Not many things will increase the performance of an existing system as much as GPU, CPU and SSD. KitGuru spends a lot of time in the Lab looking at this kind of thing, so we know what we're talking about. While every PC has some form of CPU and GPU, how many of us will be buying the third part of the (un)Holy Trinity in 2010?

Over the past few weeks KitGuru has been trawling the bars around every major SSD vendor, hoping to catch some kind of figure about the size of the UK market for 2011. It's been dirty work, but someone has to do it, because you – the KitGuru reader – want to know. You demand market knowledge so, damn it, we're gonna supply!

After cross-referencing with a few experts, we're now prepared to put our marker in the ground.

120,000 SSDs will ship in the UK in 2011, not including those already present in PCs and notebooks when they arrive pre-assembled in the country.

No wishy-washy opinions around here. No half-baked guesses. Solid flag planting continues. KitGuru predicts without fear or favour.

We're talking about SSDs that might reasonably move through the UK channel. By channel, we mean from the time a product arrives from a manufacturer into a UK distributor/reseller and then onto a customer (that's you).

So the next question, naturally, is “How much money is in that market, what's that market worth?”

This will change with the advent of the next-gen drives around October. As the world's biggest plants move to the next process (i.e. shrinking the technology to allow more memory in the same space, and at the same price), you will see a price drop of around 33% per product.  Also, we'd expect most SSD products that sell into the UK will be toward the budget/value end of the market.

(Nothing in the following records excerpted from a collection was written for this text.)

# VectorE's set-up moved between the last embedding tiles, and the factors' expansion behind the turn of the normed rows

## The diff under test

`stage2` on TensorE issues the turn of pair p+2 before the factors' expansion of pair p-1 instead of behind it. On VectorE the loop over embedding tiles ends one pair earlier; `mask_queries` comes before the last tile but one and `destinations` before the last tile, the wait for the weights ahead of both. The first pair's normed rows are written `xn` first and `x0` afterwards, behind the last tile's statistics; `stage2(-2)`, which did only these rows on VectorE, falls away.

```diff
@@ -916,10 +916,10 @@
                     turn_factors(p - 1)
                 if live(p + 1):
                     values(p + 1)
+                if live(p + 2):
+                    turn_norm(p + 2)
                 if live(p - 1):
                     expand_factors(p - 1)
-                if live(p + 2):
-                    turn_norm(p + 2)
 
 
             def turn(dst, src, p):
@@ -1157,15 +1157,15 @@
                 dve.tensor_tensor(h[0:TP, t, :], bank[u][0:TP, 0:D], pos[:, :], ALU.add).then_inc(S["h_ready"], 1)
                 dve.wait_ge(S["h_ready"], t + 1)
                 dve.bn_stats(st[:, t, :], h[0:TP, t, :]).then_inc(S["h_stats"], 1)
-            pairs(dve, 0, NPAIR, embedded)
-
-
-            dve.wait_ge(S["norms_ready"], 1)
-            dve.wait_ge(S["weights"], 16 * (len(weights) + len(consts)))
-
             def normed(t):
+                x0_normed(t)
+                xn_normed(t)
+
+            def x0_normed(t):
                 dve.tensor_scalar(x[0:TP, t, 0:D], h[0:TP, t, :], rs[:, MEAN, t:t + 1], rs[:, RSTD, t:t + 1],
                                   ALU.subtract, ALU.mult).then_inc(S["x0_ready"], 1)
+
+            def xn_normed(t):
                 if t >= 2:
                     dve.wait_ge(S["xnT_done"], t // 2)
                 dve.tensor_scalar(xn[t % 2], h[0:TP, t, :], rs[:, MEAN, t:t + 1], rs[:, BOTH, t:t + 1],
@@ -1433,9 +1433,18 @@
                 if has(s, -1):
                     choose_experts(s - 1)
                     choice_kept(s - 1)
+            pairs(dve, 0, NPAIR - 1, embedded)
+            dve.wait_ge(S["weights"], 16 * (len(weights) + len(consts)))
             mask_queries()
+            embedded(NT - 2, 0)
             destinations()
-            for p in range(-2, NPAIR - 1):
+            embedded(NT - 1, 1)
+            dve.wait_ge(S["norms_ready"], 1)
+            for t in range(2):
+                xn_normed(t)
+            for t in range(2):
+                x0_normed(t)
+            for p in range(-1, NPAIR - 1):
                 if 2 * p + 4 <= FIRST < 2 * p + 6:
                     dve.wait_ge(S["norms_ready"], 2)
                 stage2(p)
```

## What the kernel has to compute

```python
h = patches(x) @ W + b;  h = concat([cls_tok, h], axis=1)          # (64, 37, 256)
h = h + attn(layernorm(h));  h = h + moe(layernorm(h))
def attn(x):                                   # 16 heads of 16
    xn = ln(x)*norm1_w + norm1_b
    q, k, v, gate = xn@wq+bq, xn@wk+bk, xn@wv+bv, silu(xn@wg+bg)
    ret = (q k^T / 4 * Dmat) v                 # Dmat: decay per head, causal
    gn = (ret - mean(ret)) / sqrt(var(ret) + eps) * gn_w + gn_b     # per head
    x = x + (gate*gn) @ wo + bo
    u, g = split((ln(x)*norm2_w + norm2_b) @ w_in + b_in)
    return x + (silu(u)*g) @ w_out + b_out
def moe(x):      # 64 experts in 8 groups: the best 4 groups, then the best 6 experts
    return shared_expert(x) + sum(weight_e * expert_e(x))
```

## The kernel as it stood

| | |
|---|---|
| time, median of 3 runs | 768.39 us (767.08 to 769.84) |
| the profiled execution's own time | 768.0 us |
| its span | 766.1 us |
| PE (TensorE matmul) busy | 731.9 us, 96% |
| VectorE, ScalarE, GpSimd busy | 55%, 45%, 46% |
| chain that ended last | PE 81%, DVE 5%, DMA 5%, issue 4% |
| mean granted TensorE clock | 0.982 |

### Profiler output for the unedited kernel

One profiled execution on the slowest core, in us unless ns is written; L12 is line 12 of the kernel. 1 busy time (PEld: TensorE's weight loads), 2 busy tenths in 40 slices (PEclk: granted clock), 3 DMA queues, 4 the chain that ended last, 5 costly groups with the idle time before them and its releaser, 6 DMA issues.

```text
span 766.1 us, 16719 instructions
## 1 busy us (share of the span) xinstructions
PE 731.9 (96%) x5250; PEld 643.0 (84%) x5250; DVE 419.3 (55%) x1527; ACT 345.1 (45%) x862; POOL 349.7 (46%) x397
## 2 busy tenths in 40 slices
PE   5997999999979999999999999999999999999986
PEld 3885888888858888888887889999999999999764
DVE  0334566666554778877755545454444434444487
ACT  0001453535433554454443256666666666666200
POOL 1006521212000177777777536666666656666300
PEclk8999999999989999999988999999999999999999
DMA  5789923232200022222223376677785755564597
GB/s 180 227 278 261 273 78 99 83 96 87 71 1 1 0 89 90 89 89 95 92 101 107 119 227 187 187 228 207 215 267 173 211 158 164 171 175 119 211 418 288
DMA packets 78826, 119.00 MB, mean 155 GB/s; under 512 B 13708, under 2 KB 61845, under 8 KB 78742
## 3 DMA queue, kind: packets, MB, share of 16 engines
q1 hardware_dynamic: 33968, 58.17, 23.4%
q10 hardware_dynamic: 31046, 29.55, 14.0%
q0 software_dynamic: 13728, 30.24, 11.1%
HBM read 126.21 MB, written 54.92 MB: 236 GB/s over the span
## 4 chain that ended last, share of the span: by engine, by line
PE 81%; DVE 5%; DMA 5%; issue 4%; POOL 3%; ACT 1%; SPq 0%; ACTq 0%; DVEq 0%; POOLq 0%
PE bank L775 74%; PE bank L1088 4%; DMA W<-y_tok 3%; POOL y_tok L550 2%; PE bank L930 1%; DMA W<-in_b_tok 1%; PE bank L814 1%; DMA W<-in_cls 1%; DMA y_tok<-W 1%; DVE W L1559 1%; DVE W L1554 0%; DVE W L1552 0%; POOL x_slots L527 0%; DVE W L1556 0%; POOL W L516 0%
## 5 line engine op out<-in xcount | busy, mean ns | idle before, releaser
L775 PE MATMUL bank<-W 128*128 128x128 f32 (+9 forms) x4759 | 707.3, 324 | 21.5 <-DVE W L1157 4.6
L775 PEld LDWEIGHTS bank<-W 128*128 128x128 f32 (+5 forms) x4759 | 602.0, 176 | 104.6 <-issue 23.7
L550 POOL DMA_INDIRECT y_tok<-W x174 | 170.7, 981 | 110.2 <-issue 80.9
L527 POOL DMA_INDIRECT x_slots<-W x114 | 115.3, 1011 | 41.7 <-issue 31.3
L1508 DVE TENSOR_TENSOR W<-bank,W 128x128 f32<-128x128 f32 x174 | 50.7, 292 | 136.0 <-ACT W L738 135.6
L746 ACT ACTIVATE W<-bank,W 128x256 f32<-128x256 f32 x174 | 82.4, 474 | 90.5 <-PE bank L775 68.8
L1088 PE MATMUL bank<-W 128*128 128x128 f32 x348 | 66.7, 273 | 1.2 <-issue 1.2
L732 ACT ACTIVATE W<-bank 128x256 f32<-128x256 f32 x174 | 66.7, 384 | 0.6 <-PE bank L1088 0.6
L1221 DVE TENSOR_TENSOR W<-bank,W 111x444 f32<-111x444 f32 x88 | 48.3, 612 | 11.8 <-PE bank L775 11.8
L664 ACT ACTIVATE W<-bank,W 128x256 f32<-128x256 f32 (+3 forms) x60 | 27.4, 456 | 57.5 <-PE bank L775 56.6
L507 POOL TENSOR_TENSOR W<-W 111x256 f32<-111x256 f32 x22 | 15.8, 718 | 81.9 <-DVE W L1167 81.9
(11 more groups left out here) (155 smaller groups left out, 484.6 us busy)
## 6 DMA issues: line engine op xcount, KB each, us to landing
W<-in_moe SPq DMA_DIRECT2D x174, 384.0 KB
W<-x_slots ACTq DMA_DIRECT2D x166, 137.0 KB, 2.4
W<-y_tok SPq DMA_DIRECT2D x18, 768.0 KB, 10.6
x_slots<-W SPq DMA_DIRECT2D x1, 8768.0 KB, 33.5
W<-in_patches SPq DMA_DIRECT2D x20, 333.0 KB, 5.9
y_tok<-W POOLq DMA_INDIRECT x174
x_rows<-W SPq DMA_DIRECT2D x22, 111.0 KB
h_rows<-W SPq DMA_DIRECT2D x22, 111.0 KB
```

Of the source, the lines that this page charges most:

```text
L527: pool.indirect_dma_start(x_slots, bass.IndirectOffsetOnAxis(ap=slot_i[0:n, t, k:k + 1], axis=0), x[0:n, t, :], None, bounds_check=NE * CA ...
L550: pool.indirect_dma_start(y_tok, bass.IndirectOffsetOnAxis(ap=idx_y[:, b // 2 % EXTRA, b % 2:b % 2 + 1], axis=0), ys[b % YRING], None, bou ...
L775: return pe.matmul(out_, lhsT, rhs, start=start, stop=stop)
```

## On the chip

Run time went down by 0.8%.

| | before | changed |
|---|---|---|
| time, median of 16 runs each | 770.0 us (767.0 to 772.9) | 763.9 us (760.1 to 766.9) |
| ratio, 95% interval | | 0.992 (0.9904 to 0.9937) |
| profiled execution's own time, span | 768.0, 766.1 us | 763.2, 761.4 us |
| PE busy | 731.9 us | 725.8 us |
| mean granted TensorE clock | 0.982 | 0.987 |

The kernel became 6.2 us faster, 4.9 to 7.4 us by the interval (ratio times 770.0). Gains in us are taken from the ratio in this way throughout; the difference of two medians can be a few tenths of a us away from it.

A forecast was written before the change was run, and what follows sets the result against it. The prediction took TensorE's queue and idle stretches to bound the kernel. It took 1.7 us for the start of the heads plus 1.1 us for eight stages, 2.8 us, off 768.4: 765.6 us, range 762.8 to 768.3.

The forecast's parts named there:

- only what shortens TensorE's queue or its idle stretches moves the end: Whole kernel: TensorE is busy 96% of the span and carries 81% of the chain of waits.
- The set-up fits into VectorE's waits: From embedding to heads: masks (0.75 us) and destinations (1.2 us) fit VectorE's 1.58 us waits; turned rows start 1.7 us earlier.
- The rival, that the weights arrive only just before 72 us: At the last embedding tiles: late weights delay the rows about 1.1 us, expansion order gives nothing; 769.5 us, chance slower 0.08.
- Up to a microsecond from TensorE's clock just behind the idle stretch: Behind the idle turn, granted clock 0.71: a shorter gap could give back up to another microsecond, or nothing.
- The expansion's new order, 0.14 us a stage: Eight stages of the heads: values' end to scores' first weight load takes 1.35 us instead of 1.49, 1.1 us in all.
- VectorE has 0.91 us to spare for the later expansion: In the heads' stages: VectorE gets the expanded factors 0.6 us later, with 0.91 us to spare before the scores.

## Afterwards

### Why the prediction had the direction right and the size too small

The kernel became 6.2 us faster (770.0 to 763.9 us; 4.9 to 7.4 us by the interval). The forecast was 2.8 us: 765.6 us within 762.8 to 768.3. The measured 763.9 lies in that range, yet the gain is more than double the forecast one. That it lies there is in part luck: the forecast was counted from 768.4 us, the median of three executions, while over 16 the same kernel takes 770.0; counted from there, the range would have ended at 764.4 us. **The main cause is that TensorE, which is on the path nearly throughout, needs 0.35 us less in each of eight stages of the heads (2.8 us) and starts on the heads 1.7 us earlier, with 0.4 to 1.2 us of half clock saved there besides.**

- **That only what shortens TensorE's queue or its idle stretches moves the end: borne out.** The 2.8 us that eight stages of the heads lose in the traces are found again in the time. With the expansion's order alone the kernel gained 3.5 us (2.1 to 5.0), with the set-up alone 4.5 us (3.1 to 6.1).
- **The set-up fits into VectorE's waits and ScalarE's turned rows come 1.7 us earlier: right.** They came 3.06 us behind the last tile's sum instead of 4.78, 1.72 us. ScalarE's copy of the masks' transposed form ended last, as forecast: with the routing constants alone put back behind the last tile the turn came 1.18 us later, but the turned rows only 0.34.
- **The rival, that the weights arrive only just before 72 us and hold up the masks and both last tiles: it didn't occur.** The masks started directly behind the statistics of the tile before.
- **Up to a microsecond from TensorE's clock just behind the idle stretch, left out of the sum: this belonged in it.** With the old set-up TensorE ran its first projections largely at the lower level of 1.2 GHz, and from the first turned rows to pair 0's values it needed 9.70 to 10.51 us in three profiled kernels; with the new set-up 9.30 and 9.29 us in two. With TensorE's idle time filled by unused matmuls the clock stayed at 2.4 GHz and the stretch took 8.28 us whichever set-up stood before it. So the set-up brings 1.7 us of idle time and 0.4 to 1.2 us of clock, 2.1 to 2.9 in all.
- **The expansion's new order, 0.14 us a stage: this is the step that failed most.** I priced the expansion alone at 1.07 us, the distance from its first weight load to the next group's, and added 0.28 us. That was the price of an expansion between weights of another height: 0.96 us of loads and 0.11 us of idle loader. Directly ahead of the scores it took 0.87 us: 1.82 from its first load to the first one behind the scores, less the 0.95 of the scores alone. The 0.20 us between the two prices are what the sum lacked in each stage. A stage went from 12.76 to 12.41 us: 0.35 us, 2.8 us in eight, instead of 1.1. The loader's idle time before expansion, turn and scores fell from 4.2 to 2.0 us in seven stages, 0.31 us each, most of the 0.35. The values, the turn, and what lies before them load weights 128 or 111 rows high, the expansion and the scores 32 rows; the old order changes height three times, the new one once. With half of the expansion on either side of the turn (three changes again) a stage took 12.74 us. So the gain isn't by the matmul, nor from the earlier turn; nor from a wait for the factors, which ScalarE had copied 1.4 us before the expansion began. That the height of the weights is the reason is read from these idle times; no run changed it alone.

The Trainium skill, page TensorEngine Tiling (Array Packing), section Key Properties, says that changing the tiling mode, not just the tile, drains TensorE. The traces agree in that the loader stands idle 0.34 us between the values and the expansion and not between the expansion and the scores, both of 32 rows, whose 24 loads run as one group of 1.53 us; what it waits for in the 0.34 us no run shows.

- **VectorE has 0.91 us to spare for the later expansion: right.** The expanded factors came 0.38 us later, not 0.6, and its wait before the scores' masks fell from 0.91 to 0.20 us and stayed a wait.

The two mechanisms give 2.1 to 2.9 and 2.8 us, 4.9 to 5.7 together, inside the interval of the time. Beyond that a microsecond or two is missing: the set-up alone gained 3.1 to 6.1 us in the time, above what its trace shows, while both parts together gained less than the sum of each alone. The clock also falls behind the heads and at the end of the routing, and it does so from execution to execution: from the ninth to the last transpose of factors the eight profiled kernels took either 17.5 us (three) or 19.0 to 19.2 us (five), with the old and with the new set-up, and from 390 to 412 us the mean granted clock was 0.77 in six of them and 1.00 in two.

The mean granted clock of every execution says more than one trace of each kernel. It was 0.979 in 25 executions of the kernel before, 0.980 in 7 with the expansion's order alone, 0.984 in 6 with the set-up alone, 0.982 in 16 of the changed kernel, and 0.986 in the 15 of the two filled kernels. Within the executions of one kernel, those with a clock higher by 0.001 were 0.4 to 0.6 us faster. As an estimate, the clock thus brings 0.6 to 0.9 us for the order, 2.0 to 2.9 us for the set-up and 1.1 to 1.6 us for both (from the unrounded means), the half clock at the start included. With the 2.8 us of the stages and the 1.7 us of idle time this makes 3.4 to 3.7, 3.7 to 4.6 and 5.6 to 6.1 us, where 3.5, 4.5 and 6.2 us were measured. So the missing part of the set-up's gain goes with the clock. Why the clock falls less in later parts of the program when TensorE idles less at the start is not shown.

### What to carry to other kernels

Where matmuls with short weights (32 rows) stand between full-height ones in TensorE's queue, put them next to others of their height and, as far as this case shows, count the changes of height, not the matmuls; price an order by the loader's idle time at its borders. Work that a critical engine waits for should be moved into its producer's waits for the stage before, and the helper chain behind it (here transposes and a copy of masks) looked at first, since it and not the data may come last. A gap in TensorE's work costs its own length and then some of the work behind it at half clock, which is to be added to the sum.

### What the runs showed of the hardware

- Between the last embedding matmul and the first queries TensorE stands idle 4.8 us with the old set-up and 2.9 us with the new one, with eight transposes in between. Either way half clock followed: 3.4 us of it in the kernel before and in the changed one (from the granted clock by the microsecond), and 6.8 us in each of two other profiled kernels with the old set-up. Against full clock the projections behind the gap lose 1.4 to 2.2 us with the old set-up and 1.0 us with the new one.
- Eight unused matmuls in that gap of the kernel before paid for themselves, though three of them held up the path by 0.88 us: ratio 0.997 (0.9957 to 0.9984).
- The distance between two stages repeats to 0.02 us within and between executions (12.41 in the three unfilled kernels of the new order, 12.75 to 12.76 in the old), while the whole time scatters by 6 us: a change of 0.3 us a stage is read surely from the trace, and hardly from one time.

KitGuru's own hands-on, experiential testing has shown that 64-80GB is the sweet spot. Smaller than that is a pain, unless you are using something like a pair of 40GB Intel X25 drives strictly for ultra-fast booting. Right now, 64GB drives are around £120 and the 80GB drives are around £150. The average of £120 and £150 is £135. The rest of the sales in the market will pull that figure up, so let's say that the existing price for an average drive is around £150. After the new technology comes to market, we'll see the existing average drop to around £100.

Each new SSD on the market seems to arrive with enough fire power to kill off all previous competitors

That gives us a market of around £12m. Even if we push it up for enterprise drives etc, the local UK SSD market is still unlikely to be worth more than £15-20m in 2011. That's probably less than 1/6th of the value of the local graphics market.

Otellini's coming and he's coming harder than ever

Once Intel ramps up the 22nm products for sale in the last quarter of this year, you can expect (a) the turbo button to be pressed on performance and (b) a price war that will make Mr Pink's shirt look like a walk in the park.

KitGuru says: New technologies breaking through is all about the tipping-point. Up to a certain price point, there is little demand and everyone sees it as a luxury. Once a tipping-point price has been hit, then everyone sees it as a must-have and volume shoots up. With SSD, that's probably going to be either 64GB drives for £49 ($75) or 160GB for £99 ($150). That's what we think.